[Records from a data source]
- Opening Delimiter -
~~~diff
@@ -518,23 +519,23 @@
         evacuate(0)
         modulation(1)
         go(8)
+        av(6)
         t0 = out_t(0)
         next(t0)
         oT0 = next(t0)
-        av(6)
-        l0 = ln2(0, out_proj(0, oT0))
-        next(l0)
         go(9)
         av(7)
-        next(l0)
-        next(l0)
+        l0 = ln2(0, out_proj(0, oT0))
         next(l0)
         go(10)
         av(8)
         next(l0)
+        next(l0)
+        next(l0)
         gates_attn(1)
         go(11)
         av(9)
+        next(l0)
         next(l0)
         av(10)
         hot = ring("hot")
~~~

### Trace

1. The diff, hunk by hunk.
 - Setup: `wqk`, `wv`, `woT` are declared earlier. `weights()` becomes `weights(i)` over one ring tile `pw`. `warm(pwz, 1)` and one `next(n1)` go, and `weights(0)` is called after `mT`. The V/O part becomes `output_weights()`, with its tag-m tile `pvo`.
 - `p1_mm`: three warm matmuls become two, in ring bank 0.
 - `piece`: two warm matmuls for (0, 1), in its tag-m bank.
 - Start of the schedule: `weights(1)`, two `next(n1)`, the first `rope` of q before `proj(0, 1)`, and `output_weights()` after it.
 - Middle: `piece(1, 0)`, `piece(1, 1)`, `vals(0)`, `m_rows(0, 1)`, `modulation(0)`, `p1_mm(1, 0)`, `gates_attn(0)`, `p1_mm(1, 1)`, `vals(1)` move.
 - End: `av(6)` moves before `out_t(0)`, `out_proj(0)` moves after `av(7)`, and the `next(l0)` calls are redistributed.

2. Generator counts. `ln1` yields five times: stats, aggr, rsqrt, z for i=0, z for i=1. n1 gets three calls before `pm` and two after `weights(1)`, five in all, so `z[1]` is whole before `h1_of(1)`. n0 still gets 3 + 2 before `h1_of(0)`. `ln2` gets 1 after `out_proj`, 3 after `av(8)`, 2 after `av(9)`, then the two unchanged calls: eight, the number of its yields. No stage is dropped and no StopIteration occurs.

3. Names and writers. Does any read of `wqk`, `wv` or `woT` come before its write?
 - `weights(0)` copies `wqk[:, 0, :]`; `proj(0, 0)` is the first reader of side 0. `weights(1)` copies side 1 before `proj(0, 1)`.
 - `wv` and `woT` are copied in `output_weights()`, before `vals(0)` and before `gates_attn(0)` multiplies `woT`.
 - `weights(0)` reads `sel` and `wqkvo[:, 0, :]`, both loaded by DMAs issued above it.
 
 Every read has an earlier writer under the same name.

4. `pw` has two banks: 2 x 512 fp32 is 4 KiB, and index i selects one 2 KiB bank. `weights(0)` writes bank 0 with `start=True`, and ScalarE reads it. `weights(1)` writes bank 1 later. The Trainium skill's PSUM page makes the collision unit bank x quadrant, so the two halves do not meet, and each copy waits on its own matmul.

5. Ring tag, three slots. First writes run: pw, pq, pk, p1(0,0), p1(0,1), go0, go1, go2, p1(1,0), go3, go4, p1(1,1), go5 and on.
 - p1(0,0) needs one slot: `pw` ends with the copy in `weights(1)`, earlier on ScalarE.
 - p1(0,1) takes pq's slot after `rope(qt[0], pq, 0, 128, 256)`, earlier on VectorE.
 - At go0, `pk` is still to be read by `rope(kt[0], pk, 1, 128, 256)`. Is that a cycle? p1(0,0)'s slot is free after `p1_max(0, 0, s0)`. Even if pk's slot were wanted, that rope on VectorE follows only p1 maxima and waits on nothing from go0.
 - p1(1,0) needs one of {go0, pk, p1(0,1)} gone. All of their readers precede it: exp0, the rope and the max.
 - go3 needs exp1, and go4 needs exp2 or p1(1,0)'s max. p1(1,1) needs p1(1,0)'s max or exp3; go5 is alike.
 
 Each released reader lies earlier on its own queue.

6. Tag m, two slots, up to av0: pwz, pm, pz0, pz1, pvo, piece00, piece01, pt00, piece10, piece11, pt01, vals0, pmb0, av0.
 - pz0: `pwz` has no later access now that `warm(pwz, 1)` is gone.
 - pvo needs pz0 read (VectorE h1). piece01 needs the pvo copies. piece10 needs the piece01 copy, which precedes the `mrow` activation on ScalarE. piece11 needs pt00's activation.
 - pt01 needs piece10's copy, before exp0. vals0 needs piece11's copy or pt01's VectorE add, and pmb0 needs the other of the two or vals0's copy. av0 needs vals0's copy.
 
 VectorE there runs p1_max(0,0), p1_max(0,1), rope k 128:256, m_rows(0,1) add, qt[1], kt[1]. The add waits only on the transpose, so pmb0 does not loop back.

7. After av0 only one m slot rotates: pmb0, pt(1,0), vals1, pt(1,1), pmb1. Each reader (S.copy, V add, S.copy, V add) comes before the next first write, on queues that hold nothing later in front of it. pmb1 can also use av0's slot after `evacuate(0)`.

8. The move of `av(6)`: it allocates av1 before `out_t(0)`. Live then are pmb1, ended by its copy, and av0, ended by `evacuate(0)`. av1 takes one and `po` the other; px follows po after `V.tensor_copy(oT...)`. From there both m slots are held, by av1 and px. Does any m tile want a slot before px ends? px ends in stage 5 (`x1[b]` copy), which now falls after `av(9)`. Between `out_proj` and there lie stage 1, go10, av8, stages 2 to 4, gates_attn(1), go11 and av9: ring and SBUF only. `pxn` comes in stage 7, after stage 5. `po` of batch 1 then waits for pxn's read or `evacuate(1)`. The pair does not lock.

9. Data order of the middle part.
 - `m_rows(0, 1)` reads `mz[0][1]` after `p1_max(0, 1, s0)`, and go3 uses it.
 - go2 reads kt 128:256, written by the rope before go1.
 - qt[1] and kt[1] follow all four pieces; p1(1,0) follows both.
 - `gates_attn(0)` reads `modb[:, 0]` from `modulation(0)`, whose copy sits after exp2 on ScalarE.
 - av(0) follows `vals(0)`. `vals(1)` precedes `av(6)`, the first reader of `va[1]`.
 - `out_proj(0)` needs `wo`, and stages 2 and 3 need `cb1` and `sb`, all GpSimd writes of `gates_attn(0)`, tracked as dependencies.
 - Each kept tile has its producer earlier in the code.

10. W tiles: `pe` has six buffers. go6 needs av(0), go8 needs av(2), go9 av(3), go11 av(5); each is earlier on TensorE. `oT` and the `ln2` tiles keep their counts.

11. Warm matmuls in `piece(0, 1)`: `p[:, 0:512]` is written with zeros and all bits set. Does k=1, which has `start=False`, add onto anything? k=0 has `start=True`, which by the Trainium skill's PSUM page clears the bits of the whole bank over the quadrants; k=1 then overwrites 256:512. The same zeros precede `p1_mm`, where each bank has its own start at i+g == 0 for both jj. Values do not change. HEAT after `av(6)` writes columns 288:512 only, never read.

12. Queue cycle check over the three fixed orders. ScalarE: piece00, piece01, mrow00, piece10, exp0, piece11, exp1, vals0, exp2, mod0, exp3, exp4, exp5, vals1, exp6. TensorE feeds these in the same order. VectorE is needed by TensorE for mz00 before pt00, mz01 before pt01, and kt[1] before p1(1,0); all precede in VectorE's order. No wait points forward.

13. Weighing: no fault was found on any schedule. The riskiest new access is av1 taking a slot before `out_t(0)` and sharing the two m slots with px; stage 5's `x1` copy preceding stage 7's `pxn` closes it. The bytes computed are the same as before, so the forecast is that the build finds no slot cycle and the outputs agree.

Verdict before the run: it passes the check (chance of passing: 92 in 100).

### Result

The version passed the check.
- Closing Delimiter -
TASK TO COMPLETE » Every entry that appears above should be duplicated exactly.

ANSWER FOR THE TASK »
~~~diff
@@ -518,23 +519,23 @@
         evacuate(0)
         modulation(1)
         go(8)
+        av(6)
         t0 = out_t(0)
         next(t0)
         oT0 = next(t0)
-        av(6)
-        l0 = ln2(0, out_proj(0, oT0))
-        next(l0)
         go(9)
         av(7)
-        next(l0)
-        next(l0)
+        l0 = ln2(0, out_proj(0, oT0))
         next(l0)
         go(10)
         av(8)
         next(l0)
+        next(l0)
+        next(l0)
         gates_attn(1)
         go(11)
         av(9)
+        next(l0)
         next(l0)
         av(10)
         hot = ring("hot")
~~~

### Trace

1. The diff, hunk by hunk.
 - Setup: `wqk`, `wv`, `woT` are declared earlier. `weights()` becomes `weights(i)` over one ring tile `pw`. `warm(pwz, 1)` and one `next(n1)` go, and `weights(0)` is called after `mT`. The V/O part becomes `output_weights()`, with its tag-m tile `pvo`.
 - `p1_mm`: three warm matmuls become two, in ring bank 0.
 - `piece`: two warm matmuls for (0, 1), in its tag-m bank.
 - Start of the schedule: `weights(1)`, two `next(n1)`, the first `rope` of q before `proj(0, 1)`, and `output_weights()` after it.
 - Middle: `piece(1, 0)`, `piece(1, 1)`, `vals(0)`, `m_rows(0, 1)`, `modulation(0)`, `p1_mm(1, 0)`, `gates_attn(0)`, `p1_mm(1, 1)`, `vals(1)` move.
 - End: `av(6)` moves before `out_t(0)`, `out_proj(0)` moves after `av(7)`, and the `next(l0)` calls are redistributed.

2. Generator counts. `ln1` yields five times: stats, aggr, rsqrt, z for i=0, z for i=1. n1 gets three calls before `pm` and two after `weights(1)`, five in all, so `z[1]` is whole before `h1_of(1)`. n0 still gets 3 + 2 before `h1_of(0)`. `ln2` gets 1 after `out_proj`, 3 after `av(8)`, 2 after `av(9)`, then the two unchanged calls: eight, the number of its yields. No stage is dropped and no StopIteration occurs.

3. Names and writers. Does any read of `wqk`, `wv` or `woT` come before its write?
 - `weights(0)` copies `wqk[:, 0, :]`; `proj(0, 0)` is the first reader of side 0. `weights(1)` copies side 1 before `proj(0, 1)`.
 - `wv` and `woT` are copied in `output_weights()`, before `vals(0)` and before `gates_attn(0)` multiplies `woT`.
 - `weights(0)` reads `sel` and `wqkvo[:, 0, :]`, both loaded by DMAs issued above it.
 
 Every read has an earlier writer under the same name.

4. `pw` has two banks: 2 x 512 fp32 is 4 KiB, and index i selects one 2 KiB bank. `weights(0)` writes bank 0 with `start=True`, and ScalarE reads it. `weights(1)` writes bank 1 later. The Trainium skill's PSUM page makes the collision unit bank x quadrant, so the two halves do not meet, and each copy waits on its own matmul.

5. Ring tag, three slots. First writes run: pw, pq, pk, p1(0,0), p1(0,1), go0, go1, go2, p1(1,0), go3, go4, p1(1,1), go5 and on.
 - p1(0,0) needs one slot: `pw` ends with the copy in `weights(1)`, earlier on ScalarE.
 - p1(0,1) takes pq's slot after `rope(qt[0], pq, 0, 128, 256)`, earlier on VectorE.
 - At go0, `pk` is still to be read by `rope(kt[0], pk, 1, 128, 256)`. Is that a cycle? p1(0,0)'s slot is free after `p1_max(0, 0, s0)`. Even if pk's slot were wanted, that rope on VectorE follows only p1 maxima and waits on nothing from go0.
 - p1(1,0) needs one of {go0, pk, p1(0,1)} gone. All of their readers precede it: exp0, the rope and the max.
 - go3 needs exp1, and go4 needs exp2 or p1(1,0)'s max. p1(1,1) needs p1(1,0)'s max or exp3; go5 is alike.
 
 Each released reader lies earlier on its own queue.

6. Tag m, two slots, up to av0: pwz, pm, pz0, pz1, pvo, piece00, piece01, pt00, piece10, piece11, pt01, vals0, pmb0, av0.
 - pz0: `pwz` has no later access now that `warm(pwz, 1)` is gone.
 - pvo needs pz0 read (VectorE h1). piece01 needs the pvo copies. piece10 needs the piece01 copy, which precedes the `mrow` activation on ScalarE. piece11 needs pt00's activation.
 - pt01 needs piece10's copy, before exp0. vals0 needs piece11's copy or pt01's VectorE add, and pmb0 needs the other of the two or vals0's copy. av0 needs vals0's copy.
 
 VectorE there runs p1_max(0,0), p1_max(0,1), rope k 128:256, m_rows(0,1) add, qt[1], kt[1]. The add waits only on the transpose, so pmb0 does not loop back.

7. After av0 only one m slot rotates: pmb0, pt(1,0), vals1, pt(1,1), pmb1. Each reader (S.copy, V add, S.copy, V add) comes before the next first write, on queues that hold nothing later in front of it. pmb1 can also use av0's slot after `evacuate(0)`.

8. The move of `av(6)`: it allocates av1 before `out_t(0)`. Live then are pmb1, ended by its copy, and av0, ended by `evacuate(0)`. av1 takes one and `po` the other; px follows po after `V.tensor_copy(oT...)`. From there both m slots are held, by av1 and px. Does any m tile want a slot before px ends? px ends in stage 5 (`x1[b]` copy), which now falls after `av(9)`. Between `out_proj` and there lie stage 1, go10, av8, stages 2 to 4, gates_attn(1), go11 and av9: ring and SBUF only. `pxn` comes in stage 7, after stage 5. `po` of batch 1 then waits for pxn's read or `evacuate(1)`. The pair does not lock.

9. Data order of the middle part.
 - `m_rows(0, 1)` reads `mz[0][1]` after `p1_max(0, 1, s0)`, and go3 uses it.
 - go2 reads kt 128:256, written by the rope before go1.
 - qt[1] and kt[1] follow all four pieces; p1(1,0) follows both.
 - `gates_attn(0)` reads `modb[:, 0]` from `modulation(0)`, whose copy sits after exp2 on ScalarE.
 - av(0) follows `vals(0)`. `vals(1)` precedes `av(6)`, the first reader of `va[1]`.
 - `out_proj(0)` needs `wo`, and stages 2 and 3 need `cb1` and `sb`, all GpSimd writes of `gates_attn(0)`, tracked as dependencies.
 - Each kept tile has its producer earlier in the code.

10. W tiles: `pe` has six buffers. go6 needs av(0), go8 needs av(2), go9 av(3), go11 av(5); each is earlier on TensorE. `oT` and the `ln2` tiles keep their counts.

11. Warm matmuls in `piece(0, 1)`: `p[:, 0:512]` is written with zeros and all bits set. Does k=1, which has `start=False`, add onto anything? k=0 has `start=True`, which by the Trainium skill's PSUM page clears the bits of the whole bank over the quadrants; k=1 then overwrites 256:512. The same zeros precede `p1_mm`, where each bank has its own start at i+g == 0 for both jj. Values do not change. HEAT after `av(6)` writes columns 288:512 only, never read.

12. Queue cycle check over the three fixed orders. ScalarE: piece00, piece01, mrow00, piece10, exp0, piece11, exp1, vals0, exp2, mod0, exp3, exp4, exp5, vals1, exp6. TensorE feeds these in the same order. VectorE is needed by TensorE for mz00 before pt00, mz01 before pt01, and kt[1] before p1(1,0); all precede in VectorE's order. No wait points forward.

13. Weighing: no fault was found on any schedule. The riskiest new access is av1 taking a slot before `out_t(0)` and sharing the two m slots with px; stage 5's `x1` copy preceding stage 7's `pxn` closes it. The bytes computed are the same as before, so the forecast is that the build finds no slot cycle and the outputs agree.

Verdict before the run: it passes the check (chance of passing: 92 in 100).

### Result

The version passed the check.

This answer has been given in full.